**Records drawn from a dataset**
Segment Open

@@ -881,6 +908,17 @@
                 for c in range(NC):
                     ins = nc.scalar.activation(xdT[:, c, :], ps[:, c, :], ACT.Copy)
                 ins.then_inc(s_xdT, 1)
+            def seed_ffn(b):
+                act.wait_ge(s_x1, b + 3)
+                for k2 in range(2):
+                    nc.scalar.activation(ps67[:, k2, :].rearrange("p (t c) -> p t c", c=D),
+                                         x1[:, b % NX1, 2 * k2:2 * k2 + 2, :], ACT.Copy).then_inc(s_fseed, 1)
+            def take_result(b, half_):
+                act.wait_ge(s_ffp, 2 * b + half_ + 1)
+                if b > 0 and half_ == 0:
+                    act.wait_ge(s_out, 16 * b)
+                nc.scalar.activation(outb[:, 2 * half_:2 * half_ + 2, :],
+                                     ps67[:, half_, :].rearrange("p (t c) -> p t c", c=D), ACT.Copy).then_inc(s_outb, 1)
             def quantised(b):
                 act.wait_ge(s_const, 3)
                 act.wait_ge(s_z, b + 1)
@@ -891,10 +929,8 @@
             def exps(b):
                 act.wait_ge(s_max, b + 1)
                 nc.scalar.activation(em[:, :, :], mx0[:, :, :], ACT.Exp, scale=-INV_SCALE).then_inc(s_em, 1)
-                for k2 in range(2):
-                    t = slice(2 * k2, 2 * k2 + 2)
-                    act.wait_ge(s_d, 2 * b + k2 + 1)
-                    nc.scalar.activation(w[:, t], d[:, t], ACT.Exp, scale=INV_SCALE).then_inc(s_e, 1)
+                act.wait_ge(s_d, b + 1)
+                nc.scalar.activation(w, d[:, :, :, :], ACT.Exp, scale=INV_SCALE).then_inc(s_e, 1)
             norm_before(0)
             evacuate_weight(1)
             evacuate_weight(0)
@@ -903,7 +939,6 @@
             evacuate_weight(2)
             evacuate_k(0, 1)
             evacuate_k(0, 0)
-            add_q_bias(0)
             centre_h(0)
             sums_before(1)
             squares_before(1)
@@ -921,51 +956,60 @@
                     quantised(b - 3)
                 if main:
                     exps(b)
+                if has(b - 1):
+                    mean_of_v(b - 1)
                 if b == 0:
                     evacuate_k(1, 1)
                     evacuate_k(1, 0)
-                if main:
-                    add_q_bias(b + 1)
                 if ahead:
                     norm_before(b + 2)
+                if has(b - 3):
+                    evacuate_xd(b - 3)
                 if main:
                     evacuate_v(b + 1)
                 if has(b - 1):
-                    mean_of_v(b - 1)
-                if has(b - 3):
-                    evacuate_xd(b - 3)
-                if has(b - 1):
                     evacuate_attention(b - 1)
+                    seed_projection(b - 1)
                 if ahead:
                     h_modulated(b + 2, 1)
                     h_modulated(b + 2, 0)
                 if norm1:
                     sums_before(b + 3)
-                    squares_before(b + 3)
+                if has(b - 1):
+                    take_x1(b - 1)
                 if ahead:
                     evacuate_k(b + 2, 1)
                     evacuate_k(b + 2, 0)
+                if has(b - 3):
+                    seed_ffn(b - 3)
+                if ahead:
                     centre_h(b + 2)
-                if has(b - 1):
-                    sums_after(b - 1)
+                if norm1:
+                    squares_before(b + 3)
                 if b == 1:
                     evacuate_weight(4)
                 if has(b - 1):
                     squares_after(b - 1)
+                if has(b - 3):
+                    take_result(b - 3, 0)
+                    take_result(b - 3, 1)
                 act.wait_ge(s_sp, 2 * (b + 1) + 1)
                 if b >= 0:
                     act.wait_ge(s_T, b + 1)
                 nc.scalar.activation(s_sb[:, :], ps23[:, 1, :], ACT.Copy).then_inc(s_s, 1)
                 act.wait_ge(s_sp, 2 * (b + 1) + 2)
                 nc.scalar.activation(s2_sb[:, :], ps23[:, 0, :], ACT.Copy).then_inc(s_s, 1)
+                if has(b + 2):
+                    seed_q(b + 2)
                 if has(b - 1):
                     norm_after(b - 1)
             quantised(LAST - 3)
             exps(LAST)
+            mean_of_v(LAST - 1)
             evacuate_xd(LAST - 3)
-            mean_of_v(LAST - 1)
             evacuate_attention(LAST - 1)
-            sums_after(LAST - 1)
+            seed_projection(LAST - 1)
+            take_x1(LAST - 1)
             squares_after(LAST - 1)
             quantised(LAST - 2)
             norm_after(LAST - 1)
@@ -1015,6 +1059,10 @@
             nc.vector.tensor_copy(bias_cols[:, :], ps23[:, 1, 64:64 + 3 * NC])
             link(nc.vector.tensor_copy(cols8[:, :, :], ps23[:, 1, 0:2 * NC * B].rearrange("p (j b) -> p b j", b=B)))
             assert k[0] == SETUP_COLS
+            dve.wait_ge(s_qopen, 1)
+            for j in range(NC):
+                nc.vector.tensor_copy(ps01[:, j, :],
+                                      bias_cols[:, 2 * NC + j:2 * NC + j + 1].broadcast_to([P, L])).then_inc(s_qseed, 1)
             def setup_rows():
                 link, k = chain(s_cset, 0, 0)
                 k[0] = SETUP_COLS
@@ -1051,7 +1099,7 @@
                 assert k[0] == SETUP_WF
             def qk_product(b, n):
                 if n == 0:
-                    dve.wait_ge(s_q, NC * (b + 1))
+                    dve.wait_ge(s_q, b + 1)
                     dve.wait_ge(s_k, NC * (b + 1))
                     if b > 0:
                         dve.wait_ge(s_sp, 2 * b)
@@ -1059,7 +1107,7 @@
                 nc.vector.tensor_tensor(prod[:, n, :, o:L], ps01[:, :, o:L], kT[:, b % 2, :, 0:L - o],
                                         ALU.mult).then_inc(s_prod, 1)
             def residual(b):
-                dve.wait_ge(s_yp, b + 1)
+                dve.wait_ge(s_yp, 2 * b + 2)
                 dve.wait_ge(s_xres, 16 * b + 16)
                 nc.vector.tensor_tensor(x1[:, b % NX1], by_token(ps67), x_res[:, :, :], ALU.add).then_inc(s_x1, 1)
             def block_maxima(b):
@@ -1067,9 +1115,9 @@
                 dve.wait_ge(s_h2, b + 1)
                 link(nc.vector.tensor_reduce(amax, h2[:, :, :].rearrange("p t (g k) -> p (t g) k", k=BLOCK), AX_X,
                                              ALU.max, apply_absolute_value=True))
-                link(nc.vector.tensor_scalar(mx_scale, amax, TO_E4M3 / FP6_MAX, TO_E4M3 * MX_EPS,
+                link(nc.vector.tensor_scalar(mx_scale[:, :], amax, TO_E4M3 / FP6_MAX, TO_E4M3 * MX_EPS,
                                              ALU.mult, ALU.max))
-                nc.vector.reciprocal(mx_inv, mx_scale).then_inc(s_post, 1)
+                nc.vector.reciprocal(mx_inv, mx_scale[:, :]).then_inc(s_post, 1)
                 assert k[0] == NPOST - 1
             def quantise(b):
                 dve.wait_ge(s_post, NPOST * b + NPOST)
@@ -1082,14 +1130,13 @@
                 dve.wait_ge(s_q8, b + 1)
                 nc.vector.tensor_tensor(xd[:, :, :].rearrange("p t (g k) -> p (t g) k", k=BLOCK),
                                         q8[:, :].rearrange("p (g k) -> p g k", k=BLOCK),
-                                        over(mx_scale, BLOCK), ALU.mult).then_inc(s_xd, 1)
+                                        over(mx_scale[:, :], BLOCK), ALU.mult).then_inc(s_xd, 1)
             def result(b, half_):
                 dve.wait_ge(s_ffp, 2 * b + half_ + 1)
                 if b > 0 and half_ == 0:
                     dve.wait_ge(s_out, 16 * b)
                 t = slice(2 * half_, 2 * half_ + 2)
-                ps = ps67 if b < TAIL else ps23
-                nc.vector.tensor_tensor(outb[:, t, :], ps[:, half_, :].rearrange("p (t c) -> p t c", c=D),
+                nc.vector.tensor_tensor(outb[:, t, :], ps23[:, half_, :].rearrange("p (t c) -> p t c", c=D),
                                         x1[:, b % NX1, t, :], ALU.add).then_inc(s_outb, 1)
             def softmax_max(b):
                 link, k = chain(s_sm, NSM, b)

Segment Closed

**TASK BRIEF**
Which lines above include the word "rearrange"? Pick them out and copy them.

**ANSWER BOX**
+                    nc.scalar.activation(ps67[:, k2, :].rearrange("p (t c) -> p t c", c=D),
+                                     ps67[:, half_, :].rearrange("p (t c) -> p t c", c=D), ACT.Copy).then_inc(s_outb, 1)
             link(nc.vector.tensor_copy(cols8[:, :, :], ps23[:, 1, 0:2 * NC * B].rearrange("p (j b) -> p b j", b=B)))
                 link(nc.vector.tensor_reduce(amax, h2[:, :, :].rearrange("p t (g k) -> p (t g) k", k=BLOCK), AX_X,
                 nc.vector.tensor_tensor(xd[:, :, :].rearrange("p t (g k) -> p (t g) k", k=BLOCK),
                                         q8[:, :].rearrange("p (g k) -> p g k", k=BLOCK),
-                nc.vector.tensor_tensor(outb[:, t, :], ps[:, half_, :].rearrange("p (t c) -> p t c", c=D),
+                nc.vector.tensor_tensor(outb[:, t, :], ps23[:, half_, :].rearrange("p (t c) -> p t c", c=D),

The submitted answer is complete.